Mohaghegh Payam, Hickson Ian D
Cancer Research UK Laboratories, Weatherall Institute of Molecular Medicine, John Radcliffe Hospital, University of Oxford, OX3 9DS, Oxford, UK.
Int J Biochem Cell Biol. 2002 Nov;34(11):1496-501. doi: 10.1016/s1357-2725(02)00039-0.

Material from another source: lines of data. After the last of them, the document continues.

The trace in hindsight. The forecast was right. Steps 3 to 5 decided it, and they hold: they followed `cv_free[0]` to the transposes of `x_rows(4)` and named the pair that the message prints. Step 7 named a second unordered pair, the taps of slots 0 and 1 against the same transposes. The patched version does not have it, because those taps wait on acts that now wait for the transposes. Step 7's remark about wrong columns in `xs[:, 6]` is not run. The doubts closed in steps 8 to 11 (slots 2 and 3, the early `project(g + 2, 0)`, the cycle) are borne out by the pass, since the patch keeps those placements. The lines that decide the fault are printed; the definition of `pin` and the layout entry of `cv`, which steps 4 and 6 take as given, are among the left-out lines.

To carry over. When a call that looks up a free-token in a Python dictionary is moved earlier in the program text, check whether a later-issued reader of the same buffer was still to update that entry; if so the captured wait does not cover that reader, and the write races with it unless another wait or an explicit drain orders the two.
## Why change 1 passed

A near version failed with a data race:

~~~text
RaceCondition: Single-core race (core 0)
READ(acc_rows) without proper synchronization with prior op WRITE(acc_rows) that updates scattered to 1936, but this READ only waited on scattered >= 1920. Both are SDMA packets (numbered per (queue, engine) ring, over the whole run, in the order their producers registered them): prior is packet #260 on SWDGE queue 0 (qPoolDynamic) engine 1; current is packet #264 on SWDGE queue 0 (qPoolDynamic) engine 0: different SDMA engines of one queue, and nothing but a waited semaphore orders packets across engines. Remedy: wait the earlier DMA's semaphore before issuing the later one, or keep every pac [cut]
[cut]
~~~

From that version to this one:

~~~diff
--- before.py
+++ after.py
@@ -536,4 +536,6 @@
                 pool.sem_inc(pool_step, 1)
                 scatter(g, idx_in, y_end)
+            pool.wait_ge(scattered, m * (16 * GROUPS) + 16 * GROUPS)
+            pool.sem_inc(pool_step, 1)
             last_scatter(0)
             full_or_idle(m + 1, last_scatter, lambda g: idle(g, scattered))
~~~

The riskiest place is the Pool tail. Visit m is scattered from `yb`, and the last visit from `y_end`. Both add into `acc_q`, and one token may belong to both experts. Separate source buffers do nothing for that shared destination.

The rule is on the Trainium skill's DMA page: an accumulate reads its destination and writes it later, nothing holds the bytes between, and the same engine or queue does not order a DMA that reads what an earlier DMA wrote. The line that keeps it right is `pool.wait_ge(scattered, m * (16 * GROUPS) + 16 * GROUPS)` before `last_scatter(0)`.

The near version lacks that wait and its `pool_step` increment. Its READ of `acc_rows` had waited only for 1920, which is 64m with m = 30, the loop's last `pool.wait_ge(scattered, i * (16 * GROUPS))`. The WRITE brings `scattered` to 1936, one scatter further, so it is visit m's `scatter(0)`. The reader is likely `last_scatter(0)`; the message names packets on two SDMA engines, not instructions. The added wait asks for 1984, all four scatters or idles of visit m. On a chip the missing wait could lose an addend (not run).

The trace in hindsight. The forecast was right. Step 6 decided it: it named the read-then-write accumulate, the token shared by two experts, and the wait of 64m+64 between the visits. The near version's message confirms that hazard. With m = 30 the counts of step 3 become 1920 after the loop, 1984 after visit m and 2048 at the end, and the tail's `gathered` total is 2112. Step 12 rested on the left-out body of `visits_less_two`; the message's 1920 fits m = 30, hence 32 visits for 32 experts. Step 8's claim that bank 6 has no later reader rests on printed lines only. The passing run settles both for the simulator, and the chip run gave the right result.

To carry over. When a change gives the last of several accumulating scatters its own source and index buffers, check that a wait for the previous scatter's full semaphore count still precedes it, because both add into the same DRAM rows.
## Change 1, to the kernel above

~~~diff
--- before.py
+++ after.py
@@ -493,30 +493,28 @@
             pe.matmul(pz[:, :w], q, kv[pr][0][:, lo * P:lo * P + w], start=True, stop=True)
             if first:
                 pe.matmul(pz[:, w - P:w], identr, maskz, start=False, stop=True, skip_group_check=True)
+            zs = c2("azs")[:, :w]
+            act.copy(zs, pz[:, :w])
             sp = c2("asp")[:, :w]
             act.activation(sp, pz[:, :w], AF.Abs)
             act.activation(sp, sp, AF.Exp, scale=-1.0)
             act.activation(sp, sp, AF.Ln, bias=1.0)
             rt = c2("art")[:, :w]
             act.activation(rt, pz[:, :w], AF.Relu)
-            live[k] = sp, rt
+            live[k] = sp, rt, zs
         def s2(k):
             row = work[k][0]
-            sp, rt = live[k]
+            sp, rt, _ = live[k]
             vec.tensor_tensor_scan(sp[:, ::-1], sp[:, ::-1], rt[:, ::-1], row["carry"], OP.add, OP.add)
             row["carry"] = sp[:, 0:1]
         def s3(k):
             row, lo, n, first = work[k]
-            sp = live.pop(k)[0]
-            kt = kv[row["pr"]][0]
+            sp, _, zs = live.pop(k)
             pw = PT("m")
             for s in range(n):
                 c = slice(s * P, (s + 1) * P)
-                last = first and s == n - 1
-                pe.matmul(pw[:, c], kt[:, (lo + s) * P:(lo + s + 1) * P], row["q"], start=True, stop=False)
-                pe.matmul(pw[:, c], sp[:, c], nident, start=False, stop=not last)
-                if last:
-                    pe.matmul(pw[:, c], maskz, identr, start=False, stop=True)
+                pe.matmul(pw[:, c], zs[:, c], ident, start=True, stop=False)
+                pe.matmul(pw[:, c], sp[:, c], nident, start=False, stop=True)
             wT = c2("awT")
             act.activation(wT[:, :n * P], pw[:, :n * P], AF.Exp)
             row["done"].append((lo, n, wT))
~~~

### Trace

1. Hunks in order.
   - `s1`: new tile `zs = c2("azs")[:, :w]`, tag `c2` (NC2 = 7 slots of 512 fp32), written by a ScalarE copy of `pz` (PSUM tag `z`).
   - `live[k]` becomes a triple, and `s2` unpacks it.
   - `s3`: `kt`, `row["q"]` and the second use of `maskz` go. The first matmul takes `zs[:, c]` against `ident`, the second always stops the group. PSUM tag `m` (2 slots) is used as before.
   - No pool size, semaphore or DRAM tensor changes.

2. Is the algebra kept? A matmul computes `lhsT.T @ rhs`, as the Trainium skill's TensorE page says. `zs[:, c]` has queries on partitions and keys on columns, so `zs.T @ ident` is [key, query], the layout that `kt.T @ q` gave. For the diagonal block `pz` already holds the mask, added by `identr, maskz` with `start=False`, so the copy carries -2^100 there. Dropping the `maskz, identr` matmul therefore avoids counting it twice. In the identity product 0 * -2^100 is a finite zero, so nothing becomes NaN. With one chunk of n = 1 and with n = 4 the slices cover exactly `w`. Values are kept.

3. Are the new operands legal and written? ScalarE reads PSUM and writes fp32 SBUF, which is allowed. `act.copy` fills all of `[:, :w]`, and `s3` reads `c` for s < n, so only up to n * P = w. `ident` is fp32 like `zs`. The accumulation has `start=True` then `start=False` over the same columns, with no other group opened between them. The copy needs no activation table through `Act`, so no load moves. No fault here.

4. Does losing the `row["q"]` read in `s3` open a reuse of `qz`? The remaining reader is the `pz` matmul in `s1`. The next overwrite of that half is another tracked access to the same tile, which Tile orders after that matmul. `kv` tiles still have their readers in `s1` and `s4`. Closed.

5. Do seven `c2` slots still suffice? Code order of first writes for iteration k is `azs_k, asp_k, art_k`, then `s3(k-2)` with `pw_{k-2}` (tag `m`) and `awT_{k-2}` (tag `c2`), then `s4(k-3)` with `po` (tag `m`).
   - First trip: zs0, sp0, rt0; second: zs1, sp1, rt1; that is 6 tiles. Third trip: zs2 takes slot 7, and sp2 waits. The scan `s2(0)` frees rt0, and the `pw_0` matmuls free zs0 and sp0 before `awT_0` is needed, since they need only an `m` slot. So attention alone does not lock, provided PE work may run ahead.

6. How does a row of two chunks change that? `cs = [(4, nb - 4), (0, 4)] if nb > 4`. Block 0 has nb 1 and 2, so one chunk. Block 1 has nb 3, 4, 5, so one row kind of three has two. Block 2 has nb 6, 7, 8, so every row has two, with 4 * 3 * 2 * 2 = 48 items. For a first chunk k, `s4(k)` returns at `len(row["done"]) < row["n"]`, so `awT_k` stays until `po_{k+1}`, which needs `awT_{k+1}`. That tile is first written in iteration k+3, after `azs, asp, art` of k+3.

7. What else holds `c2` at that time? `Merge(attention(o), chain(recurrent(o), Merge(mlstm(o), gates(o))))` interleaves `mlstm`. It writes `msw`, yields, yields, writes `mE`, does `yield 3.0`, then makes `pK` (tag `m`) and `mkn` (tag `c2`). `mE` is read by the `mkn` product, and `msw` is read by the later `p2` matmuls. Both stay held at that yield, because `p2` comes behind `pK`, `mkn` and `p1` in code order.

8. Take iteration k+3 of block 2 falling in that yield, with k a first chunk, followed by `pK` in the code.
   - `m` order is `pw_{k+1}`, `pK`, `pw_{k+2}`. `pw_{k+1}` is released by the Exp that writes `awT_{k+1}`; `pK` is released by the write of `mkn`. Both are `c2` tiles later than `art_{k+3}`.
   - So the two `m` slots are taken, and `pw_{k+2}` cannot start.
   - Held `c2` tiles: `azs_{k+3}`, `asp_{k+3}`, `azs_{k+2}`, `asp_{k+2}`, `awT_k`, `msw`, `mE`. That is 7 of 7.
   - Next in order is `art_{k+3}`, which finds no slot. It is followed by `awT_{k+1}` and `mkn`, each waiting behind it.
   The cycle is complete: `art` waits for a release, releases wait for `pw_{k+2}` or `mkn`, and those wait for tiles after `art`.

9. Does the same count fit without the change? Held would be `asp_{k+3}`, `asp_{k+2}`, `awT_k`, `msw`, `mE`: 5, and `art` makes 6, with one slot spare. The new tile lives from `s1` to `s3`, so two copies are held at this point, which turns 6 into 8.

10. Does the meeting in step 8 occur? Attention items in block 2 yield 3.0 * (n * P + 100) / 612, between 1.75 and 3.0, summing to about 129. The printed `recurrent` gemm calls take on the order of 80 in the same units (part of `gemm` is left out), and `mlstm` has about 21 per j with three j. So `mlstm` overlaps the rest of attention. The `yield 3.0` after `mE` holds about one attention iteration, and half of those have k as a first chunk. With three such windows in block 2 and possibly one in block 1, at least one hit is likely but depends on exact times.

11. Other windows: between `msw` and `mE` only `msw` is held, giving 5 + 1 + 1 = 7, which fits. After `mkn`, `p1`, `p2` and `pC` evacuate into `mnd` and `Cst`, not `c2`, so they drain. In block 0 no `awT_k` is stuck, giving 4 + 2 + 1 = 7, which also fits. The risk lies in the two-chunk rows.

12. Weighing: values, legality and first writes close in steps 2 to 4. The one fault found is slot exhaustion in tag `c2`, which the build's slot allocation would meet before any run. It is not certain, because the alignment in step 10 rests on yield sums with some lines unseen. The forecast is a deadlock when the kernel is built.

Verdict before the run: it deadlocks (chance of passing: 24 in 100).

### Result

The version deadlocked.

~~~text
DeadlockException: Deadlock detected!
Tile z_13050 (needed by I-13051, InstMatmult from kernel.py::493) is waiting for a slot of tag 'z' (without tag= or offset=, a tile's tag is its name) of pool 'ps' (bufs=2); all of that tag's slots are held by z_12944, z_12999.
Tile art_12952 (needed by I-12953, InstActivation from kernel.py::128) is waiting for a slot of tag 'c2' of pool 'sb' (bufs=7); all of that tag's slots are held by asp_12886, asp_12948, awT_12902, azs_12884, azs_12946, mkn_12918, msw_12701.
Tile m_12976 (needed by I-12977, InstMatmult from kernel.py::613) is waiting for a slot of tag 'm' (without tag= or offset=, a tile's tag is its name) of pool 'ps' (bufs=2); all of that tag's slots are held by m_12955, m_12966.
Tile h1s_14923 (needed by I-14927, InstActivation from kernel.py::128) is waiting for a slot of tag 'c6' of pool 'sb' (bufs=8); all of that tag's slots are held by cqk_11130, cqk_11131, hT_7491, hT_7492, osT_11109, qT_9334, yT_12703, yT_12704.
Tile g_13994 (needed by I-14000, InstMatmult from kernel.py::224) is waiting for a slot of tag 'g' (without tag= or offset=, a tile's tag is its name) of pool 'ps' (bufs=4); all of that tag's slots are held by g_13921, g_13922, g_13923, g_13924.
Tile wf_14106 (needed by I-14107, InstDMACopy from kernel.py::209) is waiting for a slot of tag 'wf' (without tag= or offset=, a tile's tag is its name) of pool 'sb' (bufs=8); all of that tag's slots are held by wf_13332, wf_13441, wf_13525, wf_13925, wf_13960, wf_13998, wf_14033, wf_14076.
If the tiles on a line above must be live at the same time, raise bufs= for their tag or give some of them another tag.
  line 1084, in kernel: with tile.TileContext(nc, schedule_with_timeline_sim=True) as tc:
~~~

The RecQ family of DNA helicases have potential roles in DNA repair, replication and/or recombination pathways. In humans, a defect in the RecQ family helicases encoded by the BLM, WRN and RECQ4 genes gives rise to Bloom's (BS), Werner's (WS) and Rothmund-Thomson (RTS) syndromes, respectively. These disorders are associated with cancer predisposition and/or premature aging. In Bloom's syndrome, affected individuals are predisposed to many types of cancer at an early age. Werner's syndrome is a premature aging disorder with a complex phenotype, which includes many age-related disorders that develop from puberty, including greying and thinning of the hair, bilateral cataract formation, type II diabetes mellitus, osteoporosis and atherosclerosis. The phenotype of Rothmund-Thomson syndrome patients also consists of some features associated with premature aging, as well as predispositon to certain cancers. Here, we discuss the molecular basis of these RecQ helicase-deficient disorders.
DNA解旋酶RecQ家族在DNA修复、复制和/或重组途径中具有潜在作用。在人类中,由BLM、WRN和RECQ4基因编码的RecQ家族解旋酶缺陷分别导致布卢姆综合征(BS)、沃纳综合征(WS)和罗思蒙德-汤姆森综合征(RTS)。这些疾病与癌症易感性和/或早衰有关。在布卢姆综合征中,受影响的个体在早年易患多种癌症。沃纳综合征是一种具有复杂表型的早衰疾病,包括许多从青春期开始出现的与年龄相关的疾病,如头发变白和变稀、双侧白内障形成、II型糖尿病、骨质疏松症和动脉粥样硬化。罗思蒙德-汤姆森综合征患者的表型也包括一些与早衰相关的特征,以及对某些癌症的易感性。在此,我们讨论这些RecQ解旋酶缺陷疾病的分子基础。